The patient’s condition resolved after approximately 2 weeks, and a taper of the oral prednisone was initiated. Surprisingly, her condition recurred about 1 month after the prednisone taper, so she was placed on mycophenolate mofetil (CellCept, Genentech) for chronic immunosuppression. She continued the mycophenolate for 6 months after the initial recurrence and was subsequently tapered off the medication without additional recurrences.
REVIEWING THE LITERATURE
Nonspecific orbital inflammation (NOI), previously referred to as orbital pseudotumor, is an umbrella term for inflammatory masses of the orbit. Although NOI is the third most common orbital mass in adults, a 2008 review article of reports found only 68 cases of pediatric NOI dating back to the 1950s.2,3 The most common presenting symptoms in both adults and children include pain, diplopia, extraocular muscle restriction, and proptosis. In one case series, 21% of pediatric cases were reported to have had pupillary involvement.4
Diffuse or localized NOI presentations have been reported with inflammation possibly affecting the lacrimal gland, extraocular muscles (as in this case), uvea, and/or the cavernous sinus.1 Although adult NOI most often presents unilaterally, pediatric NOI frequently presents bilaterally with additional presence of uveitis and optic disc edema.3 Because of the variable presentation and overlap with other disease entities, utilization of neuroimaging modalities such as CT or MRI of the orbits is necessary to exclude malignant, infectious, and other etiologies. Biopsy is indicated for atypical cases prior to initiation of immunosuppressant medications.5
The pathogenesis of NOI is not well understood, but the disease has been associated with various autoimmune conditions, including systemic lupus erythematosus, thyroid disease, sarcoidosis, rheumatoid arthritis, Crohn disease, myasthenia gravis, ankylosing spondylitis, and others. Recently, immunoglobulin G4–related disease has been implicated in 17% to 60% of adult cases of NOI as an etiology, but incidence and prevalence in the pediatric population has not been widely studied.6,7 Because of these systemic associations, a systemic workup is indicated for suspected NOI in either adults or children.
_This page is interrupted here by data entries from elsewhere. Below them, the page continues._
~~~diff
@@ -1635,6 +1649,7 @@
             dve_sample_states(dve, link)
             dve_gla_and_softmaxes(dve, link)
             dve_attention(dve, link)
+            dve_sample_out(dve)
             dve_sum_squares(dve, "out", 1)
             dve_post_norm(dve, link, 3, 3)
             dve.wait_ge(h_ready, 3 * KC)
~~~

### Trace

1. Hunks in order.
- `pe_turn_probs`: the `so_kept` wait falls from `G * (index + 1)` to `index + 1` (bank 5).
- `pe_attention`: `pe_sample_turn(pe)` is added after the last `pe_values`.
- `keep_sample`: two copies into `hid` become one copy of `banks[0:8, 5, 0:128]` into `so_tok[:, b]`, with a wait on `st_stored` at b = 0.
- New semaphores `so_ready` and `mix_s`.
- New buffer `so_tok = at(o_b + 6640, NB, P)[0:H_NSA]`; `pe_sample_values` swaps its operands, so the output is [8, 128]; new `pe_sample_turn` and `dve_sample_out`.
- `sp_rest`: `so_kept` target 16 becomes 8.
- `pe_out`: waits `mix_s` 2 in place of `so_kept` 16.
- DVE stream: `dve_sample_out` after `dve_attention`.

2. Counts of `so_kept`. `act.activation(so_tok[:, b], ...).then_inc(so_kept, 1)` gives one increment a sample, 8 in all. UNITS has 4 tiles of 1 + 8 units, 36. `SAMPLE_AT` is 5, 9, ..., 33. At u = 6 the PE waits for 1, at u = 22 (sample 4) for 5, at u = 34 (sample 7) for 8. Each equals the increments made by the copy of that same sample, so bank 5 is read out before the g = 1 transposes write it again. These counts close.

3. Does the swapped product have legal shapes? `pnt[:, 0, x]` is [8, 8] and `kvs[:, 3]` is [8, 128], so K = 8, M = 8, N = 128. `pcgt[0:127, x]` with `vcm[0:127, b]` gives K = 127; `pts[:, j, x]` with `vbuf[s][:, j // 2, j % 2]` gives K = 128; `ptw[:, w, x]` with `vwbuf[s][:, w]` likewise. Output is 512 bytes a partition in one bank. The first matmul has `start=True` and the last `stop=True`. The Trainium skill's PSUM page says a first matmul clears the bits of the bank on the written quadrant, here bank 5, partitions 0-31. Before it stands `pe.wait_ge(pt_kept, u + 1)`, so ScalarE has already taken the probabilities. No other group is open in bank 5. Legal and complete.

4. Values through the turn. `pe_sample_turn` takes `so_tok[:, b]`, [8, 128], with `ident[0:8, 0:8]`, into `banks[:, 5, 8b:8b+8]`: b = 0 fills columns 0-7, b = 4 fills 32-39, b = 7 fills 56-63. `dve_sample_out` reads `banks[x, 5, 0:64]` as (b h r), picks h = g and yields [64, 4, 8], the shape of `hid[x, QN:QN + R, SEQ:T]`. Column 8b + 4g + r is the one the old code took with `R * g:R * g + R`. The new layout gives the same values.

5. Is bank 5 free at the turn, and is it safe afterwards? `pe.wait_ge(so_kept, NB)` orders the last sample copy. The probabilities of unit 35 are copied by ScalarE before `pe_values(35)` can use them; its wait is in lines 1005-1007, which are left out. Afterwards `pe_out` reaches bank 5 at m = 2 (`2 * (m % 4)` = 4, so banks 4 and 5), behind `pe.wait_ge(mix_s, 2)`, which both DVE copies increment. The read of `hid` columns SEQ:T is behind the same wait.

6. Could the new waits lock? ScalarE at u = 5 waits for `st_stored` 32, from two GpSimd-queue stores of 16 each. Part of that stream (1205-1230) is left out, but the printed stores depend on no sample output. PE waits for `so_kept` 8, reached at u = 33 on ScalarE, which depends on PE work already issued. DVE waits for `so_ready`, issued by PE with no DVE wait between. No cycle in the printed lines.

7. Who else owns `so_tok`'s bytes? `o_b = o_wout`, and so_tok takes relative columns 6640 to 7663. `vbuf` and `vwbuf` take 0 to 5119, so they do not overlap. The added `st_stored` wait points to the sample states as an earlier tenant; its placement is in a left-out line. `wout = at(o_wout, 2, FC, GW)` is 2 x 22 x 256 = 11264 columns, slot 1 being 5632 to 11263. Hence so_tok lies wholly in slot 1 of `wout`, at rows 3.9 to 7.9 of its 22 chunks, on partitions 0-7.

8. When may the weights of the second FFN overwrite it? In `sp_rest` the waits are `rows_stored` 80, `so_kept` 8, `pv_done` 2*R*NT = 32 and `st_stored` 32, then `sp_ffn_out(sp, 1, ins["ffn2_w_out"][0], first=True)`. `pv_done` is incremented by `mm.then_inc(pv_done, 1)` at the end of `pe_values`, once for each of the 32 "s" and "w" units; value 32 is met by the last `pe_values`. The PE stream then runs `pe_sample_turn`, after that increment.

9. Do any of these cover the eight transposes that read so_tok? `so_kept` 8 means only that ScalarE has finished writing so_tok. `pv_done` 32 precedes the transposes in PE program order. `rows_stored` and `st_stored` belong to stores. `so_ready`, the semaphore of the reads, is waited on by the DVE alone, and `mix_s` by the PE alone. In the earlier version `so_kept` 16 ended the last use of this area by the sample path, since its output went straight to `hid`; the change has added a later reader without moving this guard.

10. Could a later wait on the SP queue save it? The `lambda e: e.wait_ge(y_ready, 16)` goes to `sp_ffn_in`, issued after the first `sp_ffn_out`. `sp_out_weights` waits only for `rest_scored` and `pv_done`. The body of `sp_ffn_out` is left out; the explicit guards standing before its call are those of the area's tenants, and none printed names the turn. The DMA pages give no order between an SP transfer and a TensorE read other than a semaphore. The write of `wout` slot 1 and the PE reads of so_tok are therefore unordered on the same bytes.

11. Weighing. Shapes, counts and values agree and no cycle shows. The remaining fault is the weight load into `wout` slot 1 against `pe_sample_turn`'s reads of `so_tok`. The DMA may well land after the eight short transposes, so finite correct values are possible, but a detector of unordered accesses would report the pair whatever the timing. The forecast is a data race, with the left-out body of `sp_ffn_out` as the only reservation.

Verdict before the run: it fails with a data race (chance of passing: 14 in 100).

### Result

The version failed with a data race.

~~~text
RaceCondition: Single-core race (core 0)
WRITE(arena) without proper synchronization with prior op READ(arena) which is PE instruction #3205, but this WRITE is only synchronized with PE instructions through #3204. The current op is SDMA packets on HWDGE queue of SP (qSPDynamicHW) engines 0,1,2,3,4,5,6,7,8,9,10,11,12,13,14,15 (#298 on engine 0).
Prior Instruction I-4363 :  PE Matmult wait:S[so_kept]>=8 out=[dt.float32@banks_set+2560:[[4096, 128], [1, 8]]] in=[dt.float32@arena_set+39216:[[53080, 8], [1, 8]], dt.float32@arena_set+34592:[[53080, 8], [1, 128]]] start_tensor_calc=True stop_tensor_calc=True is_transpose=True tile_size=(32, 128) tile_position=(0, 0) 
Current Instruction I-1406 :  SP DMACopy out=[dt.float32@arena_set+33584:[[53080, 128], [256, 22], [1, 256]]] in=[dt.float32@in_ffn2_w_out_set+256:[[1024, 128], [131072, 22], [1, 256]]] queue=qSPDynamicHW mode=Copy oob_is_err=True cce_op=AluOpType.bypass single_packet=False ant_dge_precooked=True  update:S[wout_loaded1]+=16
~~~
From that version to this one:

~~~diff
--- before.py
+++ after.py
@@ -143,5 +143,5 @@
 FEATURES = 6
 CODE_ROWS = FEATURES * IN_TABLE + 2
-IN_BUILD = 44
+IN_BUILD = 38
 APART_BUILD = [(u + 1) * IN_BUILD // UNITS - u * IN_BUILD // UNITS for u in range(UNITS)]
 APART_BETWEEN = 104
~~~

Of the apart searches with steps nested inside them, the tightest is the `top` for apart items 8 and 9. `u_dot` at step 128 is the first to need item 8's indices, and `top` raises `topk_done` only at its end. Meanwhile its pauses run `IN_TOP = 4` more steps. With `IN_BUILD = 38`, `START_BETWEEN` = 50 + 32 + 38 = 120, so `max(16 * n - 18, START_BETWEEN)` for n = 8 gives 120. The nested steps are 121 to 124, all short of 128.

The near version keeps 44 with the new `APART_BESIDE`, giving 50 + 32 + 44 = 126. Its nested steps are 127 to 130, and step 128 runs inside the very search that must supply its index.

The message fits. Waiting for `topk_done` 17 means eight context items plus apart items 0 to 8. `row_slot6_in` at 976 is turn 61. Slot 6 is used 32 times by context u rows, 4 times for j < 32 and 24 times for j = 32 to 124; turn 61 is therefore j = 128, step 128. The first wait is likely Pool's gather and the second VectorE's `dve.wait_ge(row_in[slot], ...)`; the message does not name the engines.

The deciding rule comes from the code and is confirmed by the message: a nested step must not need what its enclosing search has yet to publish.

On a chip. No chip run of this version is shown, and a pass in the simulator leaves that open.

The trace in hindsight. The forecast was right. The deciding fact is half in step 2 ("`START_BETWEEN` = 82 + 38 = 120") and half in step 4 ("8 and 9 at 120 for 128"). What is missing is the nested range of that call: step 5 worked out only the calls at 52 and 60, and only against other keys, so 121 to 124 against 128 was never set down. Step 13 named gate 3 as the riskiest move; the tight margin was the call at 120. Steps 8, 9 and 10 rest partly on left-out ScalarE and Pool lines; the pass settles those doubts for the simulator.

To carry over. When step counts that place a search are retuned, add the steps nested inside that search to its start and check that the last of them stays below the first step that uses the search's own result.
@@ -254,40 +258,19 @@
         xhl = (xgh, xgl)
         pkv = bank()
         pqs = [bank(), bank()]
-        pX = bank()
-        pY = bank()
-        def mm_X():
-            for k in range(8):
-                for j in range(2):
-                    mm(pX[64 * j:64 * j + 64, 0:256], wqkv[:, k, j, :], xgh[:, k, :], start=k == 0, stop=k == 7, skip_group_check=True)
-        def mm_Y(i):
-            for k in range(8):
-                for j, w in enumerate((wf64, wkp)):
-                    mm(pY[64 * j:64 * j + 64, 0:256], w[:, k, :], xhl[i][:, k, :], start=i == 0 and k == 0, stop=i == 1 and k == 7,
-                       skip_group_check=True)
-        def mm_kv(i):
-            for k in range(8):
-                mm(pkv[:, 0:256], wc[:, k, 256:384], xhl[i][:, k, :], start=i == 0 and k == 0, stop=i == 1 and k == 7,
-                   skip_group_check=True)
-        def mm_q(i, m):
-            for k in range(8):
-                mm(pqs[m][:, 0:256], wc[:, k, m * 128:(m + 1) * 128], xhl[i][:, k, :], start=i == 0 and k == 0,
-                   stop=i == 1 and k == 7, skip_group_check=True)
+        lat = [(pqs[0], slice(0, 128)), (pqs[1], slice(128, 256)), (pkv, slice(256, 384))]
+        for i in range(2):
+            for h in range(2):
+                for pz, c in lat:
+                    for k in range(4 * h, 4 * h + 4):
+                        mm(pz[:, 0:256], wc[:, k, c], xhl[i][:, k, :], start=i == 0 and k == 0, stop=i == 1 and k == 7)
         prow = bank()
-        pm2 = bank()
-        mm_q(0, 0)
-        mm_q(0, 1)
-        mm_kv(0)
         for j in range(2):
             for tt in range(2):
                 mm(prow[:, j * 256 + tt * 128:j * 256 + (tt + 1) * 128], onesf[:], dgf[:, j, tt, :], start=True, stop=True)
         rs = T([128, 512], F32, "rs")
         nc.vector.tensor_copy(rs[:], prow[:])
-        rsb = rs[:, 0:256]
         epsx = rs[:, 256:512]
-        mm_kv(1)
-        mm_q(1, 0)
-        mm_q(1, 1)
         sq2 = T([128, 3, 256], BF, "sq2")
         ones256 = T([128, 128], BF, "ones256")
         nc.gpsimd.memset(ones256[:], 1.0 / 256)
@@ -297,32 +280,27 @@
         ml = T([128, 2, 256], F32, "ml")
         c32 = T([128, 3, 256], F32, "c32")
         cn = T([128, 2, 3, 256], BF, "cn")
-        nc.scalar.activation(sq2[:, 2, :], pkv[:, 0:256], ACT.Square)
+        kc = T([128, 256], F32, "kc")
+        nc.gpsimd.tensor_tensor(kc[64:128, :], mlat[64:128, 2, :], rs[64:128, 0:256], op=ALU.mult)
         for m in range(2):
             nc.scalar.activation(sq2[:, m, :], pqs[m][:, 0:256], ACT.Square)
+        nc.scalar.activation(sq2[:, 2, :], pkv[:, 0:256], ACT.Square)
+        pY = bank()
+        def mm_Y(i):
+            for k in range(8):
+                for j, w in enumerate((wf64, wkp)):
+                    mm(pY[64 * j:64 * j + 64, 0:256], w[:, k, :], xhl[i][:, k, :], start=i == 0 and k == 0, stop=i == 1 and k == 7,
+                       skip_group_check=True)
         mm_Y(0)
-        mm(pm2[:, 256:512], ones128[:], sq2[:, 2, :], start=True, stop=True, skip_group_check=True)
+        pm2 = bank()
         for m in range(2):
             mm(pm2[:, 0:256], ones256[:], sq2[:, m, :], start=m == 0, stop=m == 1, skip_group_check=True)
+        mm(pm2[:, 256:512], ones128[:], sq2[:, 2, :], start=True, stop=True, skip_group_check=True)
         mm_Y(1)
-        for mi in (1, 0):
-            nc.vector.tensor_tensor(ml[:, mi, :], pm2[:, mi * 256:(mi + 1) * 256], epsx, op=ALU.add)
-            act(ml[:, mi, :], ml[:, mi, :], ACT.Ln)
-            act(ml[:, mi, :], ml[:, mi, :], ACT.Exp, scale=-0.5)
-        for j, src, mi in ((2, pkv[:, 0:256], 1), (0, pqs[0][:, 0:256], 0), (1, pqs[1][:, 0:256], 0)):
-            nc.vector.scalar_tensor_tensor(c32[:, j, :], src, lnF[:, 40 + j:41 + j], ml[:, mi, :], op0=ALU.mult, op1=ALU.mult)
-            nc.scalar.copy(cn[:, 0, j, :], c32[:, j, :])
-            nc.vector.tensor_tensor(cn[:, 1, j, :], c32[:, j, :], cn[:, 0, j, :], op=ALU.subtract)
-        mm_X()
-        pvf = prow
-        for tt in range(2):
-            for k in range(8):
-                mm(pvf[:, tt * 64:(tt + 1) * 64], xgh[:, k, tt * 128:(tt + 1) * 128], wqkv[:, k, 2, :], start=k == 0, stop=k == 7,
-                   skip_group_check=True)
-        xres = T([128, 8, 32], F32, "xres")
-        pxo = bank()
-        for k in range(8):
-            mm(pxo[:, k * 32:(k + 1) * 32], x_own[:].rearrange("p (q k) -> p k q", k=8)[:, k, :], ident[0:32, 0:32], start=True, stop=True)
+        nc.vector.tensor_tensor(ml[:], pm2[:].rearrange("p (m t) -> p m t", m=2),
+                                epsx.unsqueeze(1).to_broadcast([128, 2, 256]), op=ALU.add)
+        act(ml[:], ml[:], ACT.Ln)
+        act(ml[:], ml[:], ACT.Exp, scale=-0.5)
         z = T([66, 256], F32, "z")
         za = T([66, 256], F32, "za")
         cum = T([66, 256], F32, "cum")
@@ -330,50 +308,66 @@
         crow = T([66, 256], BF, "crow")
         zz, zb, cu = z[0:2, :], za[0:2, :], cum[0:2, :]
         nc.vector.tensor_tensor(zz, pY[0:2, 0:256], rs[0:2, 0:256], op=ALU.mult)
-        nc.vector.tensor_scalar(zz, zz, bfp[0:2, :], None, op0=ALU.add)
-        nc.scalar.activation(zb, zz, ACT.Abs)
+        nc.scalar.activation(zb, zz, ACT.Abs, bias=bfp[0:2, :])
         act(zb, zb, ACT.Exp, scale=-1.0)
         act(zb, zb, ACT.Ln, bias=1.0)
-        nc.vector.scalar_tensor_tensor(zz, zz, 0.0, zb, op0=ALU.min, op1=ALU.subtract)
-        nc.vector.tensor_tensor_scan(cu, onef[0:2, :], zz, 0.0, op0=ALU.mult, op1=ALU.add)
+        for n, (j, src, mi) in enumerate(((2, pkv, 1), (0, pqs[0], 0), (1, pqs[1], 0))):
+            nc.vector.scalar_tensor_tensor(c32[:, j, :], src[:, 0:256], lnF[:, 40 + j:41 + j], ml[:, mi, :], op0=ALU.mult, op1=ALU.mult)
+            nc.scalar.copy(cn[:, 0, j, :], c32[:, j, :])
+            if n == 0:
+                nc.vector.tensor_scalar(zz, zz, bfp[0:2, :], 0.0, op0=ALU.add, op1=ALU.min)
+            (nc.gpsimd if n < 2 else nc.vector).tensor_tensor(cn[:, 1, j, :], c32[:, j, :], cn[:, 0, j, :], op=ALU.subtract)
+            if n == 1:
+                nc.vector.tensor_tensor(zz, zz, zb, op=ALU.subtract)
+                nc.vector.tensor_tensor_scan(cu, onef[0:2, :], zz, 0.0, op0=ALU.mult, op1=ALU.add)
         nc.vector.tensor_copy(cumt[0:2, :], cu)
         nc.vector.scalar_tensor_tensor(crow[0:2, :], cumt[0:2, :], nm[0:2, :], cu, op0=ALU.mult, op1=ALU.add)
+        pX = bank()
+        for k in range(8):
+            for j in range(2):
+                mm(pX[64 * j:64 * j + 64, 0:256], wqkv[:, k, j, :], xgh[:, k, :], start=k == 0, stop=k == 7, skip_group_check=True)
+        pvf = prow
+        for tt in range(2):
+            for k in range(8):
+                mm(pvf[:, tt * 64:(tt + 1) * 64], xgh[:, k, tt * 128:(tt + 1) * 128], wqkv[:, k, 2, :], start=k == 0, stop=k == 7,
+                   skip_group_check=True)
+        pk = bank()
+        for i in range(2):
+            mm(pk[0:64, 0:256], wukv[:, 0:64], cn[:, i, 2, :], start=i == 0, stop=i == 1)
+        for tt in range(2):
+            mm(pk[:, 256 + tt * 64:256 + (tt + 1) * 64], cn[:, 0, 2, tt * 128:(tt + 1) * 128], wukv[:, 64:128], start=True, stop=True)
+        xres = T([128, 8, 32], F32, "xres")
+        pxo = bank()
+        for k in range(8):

Various therapies have been successful for NOI in adults and children. Oral corticosteroids are generally the first-line therapy, but use of NSAIDs, systemic immunomodulatory medications, radiation therapy, and surgical resection has also been suggested, especially for chronic or recalcitrant disease.8,9
KEY TAKEAWAYS
In daily clinical practice, we often see patients with atypical clinical features or with signs and symptoms that do not follow the expected clinical course. Sometimes explaining the constellation of clinical findings in difficult cases can be challenging. These cases teach us to critically analyze our findings and data, widen our differential diagnoses, and involve other medical specialists when the waters become too murky.
Although the need for eye care providers to order neuroimaging for pediatric patients does not arise frequently, cases such as this one illustrate both the value and drawbacks of neuroimaging in making a definitive diagnosis. The case also demonstrates how a biopsy can drastically alter both the course of treatment and prognosis.